Available records:
______________________________
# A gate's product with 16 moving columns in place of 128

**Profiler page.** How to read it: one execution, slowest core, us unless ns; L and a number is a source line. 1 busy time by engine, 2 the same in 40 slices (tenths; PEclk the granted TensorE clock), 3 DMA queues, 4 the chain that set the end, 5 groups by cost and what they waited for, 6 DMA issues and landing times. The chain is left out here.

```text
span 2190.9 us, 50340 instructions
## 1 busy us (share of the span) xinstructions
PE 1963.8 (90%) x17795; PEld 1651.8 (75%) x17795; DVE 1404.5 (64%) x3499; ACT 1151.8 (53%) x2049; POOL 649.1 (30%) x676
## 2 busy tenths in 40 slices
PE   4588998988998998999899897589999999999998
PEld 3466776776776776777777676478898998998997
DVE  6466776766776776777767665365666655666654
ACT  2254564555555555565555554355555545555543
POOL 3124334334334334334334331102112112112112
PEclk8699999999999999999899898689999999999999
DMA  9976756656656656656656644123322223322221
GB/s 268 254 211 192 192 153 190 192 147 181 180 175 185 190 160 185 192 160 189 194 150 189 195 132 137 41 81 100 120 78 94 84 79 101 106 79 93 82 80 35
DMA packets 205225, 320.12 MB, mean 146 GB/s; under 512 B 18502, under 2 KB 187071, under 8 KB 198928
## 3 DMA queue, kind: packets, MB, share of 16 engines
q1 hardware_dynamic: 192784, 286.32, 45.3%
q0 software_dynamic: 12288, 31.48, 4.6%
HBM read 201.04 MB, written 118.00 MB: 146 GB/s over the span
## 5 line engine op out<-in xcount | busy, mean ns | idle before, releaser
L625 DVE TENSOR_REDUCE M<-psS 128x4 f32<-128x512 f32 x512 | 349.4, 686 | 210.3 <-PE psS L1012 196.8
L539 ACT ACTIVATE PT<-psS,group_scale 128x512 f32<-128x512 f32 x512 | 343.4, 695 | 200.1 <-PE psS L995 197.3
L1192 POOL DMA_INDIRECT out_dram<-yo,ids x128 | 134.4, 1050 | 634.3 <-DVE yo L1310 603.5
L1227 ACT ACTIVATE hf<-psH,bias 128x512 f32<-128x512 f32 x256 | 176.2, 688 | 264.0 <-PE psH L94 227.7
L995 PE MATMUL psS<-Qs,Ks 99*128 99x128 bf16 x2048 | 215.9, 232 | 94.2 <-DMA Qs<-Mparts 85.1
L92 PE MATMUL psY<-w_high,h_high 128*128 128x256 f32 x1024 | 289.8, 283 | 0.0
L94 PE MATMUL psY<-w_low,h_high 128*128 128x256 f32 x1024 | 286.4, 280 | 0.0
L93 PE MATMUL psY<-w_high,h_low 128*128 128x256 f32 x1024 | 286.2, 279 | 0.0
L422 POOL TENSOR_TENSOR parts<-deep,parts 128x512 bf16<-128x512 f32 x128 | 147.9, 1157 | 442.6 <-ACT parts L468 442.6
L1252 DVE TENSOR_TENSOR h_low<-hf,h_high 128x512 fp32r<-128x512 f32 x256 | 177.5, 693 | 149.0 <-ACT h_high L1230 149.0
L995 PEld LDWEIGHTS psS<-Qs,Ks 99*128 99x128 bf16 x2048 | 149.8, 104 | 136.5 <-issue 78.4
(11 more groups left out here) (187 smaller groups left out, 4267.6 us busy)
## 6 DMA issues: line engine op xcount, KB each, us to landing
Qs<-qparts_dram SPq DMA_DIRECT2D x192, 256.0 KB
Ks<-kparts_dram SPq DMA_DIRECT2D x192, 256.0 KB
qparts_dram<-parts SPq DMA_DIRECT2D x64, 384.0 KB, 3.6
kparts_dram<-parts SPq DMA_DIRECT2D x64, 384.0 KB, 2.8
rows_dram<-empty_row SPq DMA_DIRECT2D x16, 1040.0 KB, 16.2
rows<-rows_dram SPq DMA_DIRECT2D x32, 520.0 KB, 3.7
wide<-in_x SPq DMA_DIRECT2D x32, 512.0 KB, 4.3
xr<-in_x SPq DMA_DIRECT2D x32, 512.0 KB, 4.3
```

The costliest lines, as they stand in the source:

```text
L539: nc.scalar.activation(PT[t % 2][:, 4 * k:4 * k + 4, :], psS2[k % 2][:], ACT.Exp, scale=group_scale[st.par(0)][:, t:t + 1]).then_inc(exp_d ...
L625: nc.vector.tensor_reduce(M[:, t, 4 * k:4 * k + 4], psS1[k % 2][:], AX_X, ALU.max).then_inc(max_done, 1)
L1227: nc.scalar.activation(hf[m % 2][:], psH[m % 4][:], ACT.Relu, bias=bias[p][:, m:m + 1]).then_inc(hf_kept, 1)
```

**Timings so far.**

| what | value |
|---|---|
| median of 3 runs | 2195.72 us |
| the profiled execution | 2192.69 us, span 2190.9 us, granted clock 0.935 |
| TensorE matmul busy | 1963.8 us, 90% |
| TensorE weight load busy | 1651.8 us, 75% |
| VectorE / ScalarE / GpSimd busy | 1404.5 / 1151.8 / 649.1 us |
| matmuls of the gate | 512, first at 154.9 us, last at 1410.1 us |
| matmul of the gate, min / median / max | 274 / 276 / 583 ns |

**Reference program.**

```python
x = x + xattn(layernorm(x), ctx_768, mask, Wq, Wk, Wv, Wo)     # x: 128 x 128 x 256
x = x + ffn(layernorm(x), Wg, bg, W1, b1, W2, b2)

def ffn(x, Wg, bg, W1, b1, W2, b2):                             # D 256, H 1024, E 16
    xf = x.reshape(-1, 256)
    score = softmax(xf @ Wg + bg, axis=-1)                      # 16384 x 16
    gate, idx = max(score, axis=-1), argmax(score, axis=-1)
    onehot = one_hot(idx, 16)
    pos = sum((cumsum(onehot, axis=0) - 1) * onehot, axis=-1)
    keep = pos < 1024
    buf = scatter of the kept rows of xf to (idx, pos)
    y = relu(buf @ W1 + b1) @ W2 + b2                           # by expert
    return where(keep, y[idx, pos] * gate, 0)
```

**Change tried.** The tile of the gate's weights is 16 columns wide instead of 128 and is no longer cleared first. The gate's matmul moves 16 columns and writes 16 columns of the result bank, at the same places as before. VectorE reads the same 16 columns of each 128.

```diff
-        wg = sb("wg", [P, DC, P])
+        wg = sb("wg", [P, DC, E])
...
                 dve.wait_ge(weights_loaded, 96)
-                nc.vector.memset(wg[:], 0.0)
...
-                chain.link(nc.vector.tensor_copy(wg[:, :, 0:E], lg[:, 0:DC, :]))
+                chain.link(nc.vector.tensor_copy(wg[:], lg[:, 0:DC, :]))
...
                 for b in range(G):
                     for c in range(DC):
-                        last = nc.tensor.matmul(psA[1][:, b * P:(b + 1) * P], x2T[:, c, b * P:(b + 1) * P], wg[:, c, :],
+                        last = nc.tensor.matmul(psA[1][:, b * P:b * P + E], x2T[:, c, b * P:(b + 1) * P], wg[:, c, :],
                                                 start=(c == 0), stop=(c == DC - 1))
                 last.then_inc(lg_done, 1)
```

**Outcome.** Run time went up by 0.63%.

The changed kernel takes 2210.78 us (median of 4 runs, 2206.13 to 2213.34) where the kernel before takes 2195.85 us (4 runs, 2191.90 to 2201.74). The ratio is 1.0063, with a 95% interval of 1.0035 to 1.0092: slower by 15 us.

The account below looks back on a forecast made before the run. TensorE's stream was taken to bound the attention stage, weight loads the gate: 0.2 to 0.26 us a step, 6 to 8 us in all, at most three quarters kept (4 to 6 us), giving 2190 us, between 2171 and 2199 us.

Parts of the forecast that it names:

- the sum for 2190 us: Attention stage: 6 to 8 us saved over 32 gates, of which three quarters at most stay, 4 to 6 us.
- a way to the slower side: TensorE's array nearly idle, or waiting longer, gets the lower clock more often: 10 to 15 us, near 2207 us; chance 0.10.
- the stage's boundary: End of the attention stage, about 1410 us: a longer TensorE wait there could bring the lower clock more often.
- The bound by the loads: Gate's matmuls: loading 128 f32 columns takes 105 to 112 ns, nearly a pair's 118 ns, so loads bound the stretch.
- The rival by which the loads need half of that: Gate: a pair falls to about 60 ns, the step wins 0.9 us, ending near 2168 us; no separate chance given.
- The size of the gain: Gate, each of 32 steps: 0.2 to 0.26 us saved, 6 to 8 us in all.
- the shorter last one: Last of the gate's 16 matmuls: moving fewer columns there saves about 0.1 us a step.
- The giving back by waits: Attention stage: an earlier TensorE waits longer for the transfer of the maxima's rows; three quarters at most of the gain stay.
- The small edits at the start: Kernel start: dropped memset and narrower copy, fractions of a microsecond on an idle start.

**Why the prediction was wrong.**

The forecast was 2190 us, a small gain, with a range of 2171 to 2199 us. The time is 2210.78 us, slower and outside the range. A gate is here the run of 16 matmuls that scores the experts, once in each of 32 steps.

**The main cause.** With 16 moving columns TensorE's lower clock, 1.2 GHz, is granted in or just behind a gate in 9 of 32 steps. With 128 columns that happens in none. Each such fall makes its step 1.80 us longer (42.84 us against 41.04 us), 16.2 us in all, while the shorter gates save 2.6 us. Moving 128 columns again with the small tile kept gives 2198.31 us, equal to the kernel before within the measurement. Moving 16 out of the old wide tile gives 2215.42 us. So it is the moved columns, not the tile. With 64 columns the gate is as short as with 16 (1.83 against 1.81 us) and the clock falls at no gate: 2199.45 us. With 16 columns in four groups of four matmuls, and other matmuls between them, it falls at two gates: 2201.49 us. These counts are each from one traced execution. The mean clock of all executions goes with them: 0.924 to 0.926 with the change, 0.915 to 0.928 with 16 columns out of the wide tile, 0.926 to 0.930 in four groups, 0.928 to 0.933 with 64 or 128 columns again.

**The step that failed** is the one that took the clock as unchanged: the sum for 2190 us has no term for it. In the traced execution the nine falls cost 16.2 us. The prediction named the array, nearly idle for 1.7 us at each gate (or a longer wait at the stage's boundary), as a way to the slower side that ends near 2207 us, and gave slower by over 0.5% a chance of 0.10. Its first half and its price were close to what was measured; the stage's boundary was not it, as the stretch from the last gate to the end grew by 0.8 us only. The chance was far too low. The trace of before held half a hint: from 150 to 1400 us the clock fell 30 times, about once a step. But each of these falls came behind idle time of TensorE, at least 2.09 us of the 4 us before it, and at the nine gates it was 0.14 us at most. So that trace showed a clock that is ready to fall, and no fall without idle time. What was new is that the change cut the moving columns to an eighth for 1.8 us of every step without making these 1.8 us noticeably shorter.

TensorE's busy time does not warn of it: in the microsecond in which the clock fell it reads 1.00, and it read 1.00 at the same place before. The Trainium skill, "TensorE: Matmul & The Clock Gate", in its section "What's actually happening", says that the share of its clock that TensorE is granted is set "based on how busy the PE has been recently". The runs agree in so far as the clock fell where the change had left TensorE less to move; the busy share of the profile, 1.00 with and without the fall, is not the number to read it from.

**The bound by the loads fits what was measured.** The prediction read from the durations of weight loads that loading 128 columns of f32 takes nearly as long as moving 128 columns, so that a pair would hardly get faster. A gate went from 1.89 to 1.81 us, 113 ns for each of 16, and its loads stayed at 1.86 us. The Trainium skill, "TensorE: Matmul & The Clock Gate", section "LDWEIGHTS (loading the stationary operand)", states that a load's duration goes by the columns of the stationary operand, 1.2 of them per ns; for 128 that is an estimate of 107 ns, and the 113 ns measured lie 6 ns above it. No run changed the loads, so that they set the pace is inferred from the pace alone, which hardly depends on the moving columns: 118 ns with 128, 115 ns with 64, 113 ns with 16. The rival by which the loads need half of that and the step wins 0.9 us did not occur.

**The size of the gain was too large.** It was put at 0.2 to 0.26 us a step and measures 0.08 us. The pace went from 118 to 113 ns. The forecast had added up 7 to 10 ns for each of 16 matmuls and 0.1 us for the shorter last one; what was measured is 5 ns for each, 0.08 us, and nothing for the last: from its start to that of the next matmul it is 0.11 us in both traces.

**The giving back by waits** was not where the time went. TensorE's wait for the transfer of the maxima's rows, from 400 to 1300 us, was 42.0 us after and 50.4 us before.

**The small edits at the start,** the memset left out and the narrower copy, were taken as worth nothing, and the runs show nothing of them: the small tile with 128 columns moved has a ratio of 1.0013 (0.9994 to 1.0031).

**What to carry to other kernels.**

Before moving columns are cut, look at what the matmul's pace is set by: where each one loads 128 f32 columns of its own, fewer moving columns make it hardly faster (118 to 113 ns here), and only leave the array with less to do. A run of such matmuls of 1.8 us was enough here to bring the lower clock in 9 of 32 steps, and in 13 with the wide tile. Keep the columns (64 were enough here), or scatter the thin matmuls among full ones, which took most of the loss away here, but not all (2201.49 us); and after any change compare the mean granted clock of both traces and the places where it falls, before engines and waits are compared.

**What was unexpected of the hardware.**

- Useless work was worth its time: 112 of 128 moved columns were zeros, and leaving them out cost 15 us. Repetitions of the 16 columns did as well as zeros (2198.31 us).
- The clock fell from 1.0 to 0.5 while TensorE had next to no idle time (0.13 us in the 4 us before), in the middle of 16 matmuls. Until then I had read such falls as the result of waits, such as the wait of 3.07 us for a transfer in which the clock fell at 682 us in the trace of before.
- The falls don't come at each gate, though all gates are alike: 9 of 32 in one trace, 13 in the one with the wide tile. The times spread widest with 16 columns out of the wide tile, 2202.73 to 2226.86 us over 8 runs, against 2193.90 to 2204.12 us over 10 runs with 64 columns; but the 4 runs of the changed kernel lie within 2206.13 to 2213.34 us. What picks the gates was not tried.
______________________________
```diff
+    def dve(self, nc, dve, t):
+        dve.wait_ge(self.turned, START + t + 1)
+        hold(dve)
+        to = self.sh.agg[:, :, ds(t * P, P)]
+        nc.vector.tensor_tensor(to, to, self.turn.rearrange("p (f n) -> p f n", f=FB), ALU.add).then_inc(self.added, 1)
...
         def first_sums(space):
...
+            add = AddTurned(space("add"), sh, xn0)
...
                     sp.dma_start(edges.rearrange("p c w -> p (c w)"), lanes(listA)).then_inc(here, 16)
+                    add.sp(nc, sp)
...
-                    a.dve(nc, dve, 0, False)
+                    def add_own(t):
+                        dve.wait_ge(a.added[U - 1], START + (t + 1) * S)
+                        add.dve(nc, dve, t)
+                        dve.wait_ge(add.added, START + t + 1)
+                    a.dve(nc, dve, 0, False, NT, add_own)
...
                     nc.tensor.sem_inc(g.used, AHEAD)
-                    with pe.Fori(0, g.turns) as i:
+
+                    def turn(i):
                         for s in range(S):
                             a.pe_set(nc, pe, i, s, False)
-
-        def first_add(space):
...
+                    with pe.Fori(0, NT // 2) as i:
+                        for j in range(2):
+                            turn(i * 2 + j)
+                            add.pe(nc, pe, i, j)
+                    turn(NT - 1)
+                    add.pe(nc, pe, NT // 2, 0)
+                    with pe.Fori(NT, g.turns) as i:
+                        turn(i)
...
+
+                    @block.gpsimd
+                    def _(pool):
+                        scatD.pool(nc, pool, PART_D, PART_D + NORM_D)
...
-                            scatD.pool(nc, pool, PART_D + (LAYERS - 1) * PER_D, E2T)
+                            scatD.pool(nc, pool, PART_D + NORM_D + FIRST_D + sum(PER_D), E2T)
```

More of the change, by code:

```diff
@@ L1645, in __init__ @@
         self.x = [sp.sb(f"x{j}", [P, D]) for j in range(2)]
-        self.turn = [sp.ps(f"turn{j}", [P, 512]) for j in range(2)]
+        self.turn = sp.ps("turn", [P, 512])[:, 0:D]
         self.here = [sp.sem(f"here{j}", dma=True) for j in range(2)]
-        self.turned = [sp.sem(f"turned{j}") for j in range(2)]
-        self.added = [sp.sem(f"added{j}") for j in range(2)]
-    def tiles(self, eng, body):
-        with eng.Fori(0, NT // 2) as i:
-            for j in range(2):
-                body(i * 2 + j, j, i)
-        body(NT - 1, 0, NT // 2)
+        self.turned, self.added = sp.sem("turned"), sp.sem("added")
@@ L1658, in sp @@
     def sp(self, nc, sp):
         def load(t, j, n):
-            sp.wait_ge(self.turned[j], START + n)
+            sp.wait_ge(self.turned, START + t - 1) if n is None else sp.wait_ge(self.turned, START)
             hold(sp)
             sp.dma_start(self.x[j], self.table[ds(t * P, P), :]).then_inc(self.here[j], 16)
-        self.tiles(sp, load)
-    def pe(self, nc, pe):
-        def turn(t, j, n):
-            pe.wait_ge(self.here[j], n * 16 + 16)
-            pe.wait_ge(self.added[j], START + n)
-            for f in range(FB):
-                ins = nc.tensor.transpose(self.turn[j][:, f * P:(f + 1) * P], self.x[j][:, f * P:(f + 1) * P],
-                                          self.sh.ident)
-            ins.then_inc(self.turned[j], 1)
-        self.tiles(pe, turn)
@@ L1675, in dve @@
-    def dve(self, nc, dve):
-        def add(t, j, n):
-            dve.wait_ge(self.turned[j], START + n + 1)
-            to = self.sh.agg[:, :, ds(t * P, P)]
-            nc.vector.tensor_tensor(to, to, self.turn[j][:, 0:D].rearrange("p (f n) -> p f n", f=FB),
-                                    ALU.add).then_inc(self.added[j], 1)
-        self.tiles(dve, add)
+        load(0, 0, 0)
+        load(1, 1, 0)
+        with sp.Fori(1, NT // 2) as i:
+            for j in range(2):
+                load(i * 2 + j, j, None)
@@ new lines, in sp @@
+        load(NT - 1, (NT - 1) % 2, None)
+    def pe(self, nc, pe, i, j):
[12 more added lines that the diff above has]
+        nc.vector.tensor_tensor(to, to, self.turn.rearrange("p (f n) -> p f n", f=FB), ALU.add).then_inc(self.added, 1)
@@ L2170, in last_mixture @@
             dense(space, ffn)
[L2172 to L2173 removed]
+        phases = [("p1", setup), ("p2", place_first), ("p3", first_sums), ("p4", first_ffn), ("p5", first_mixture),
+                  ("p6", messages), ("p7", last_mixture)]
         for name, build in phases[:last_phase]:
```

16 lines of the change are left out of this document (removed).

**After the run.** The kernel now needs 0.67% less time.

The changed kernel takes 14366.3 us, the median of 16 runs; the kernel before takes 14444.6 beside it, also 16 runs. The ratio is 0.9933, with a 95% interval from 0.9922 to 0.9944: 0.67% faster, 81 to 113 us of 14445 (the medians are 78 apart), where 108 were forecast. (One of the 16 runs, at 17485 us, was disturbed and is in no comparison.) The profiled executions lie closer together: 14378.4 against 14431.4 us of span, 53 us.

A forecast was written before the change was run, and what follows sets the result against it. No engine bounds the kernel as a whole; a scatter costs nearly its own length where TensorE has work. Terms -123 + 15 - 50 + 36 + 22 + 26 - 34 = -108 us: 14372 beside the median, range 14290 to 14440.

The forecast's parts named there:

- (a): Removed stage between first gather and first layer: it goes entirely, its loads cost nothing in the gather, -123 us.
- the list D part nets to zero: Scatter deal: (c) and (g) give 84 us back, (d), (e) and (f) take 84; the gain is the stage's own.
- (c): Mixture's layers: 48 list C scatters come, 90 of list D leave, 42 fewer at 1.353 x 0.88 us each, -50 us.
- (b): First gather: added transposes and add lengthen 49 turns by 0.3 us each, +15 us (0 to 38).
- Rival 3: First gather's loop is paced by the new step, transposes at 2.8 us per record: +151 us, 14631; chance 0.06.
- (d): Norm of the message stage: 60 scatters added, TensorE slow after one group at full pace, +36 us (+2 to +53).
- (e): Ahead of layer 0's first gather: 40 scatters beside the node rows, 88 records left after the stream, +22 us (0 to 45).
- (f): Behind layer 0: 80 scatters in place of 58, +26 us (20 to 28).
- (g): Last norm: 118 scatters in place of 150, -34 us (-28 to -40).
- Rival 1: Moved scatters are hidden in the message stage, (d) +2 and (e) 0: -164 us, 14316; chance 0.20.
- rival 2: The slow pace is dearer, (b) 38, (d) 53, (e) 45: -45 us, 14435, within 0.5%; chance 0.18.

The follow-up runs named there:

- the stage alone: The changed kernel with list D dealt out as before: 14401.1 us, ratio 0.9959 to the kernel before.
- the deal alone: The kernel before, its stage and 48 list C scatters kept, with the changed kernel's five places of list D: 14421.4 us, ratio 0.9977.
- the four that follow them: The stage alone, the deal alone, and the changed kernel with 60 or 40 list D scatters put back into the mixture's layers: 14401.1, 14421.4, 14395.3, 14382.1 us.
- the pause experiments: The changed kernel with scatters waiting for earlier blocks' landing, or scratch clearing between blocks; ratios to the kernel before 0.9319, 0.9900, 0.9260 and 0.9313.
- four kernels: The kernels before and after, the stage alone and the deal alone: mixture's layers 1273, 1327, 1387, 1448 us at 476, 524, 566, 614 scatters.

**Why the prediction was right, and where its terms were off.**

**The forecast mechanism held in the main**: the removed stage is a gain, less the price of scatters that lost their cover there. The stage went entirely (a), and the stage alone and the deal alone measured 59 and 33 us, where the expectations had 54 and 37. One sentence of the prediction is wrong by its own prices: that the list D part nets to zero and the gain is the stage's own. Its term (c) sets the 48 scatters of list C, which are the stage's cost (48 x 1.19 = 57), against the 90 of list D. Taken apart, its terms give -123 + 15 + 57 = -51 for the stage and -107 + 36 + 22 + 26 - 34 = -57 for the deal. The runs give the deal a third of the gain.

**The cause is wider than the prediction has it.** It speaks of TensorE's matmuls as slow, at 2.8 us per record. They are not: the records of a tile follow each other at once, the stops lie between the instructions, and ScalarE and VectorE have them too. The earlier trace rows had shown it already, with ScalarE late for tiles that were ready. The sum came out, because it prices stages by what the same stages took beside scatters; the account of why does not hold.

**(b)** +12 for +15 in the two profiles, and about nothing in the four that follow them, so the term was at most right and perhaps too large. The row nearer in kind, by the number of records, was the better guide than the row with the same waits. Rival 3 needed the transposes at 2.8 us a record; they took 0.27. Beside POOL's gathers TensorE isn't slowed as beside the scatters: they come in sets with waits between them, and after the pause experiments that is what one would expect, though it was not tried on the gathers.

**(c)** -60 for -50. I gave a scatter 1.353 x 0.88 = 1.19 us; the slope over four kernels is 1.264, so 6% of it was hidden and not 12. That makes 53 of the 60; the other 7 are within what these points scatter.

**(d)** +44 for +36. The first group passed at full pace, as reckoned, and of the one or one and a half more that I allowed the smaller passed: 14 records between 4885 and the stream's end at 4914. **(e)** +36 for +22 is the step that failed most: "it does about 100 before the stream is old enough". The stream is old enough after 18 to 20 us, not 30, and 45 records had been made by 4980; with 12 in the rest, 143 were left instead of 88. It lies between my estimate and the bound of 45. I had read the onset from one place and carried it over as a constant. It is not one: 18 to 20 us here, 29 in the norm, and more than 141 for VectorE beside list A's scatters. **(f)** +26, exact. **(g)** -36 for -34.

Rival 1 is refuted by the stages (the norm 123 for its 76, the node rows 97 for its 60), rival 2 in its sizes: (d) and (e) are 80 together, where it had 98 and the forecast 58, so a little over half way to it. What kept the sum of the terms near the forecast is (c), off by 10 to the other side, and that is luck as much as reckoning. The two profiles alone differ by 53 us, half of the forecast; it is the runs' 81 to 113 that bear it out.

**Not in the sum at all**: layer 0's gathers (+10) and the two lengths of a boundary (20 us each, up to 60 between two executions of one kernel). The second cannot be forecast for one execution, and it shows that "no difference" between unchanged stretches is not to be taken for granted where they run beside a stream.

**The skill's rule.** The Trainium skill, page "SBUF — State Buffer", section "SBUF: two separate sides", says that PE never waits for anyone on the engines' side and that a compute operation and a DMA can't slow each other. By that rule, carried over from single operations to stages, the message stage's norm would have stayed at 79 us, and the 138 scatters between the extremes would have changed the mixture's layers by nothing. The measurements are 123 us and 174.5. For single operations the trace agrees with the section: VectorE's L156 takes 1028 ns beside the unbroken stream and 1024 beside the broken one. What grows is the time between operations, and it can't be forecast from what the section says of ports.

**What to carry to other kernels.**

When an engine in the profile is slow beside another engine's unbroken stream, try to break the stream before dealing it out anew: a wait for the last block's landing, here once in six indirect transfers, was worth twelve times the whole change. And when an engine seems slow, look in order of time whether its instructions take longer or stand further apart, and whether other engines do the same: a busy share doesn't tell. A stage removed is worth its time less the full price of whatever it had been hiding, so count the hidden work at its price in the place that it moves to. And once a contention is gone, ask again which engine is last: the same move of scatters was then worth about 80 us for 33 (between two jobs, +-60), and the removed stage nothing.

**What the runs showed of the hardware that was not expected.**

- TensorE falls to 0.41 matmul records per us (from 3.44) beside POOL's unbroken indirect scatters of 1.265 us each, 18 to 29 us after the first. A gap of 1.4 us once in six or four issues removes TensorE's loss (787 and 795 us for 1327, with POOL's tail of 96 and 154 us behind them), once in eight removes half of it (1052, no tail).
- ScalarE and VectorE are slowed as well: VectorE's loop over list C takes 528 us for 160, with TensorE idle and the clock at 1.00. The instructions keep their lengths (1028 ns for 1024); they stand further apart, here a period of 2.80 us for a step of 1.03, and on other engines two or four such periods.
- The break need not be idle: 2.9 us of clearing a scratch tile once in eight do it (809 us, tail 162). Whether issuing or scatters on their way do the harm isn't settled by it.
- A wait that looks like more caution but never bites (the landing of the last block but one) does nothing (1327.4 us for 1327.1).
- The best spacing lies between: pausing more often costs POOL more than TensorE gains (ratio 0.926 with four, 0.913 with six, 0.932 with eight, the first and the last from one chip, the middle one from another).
______________________________
Task brief: Each line above where the word "scratch" occurs should be returned in full.

Output for this task:
- the pause experiments: The changed kernel with scatters waiting for earlier blocks' landing, or scratch clearing between blocks; ratios to the kernel before 0.9319, 0.9900, 0.9260 and 0.9313.
- The break need not be idle: 2.9 us of clearing a scratch tile once in eight do it (809 us, tail 162). Whether issuing or scatters on their way do the harm isn't settled by it.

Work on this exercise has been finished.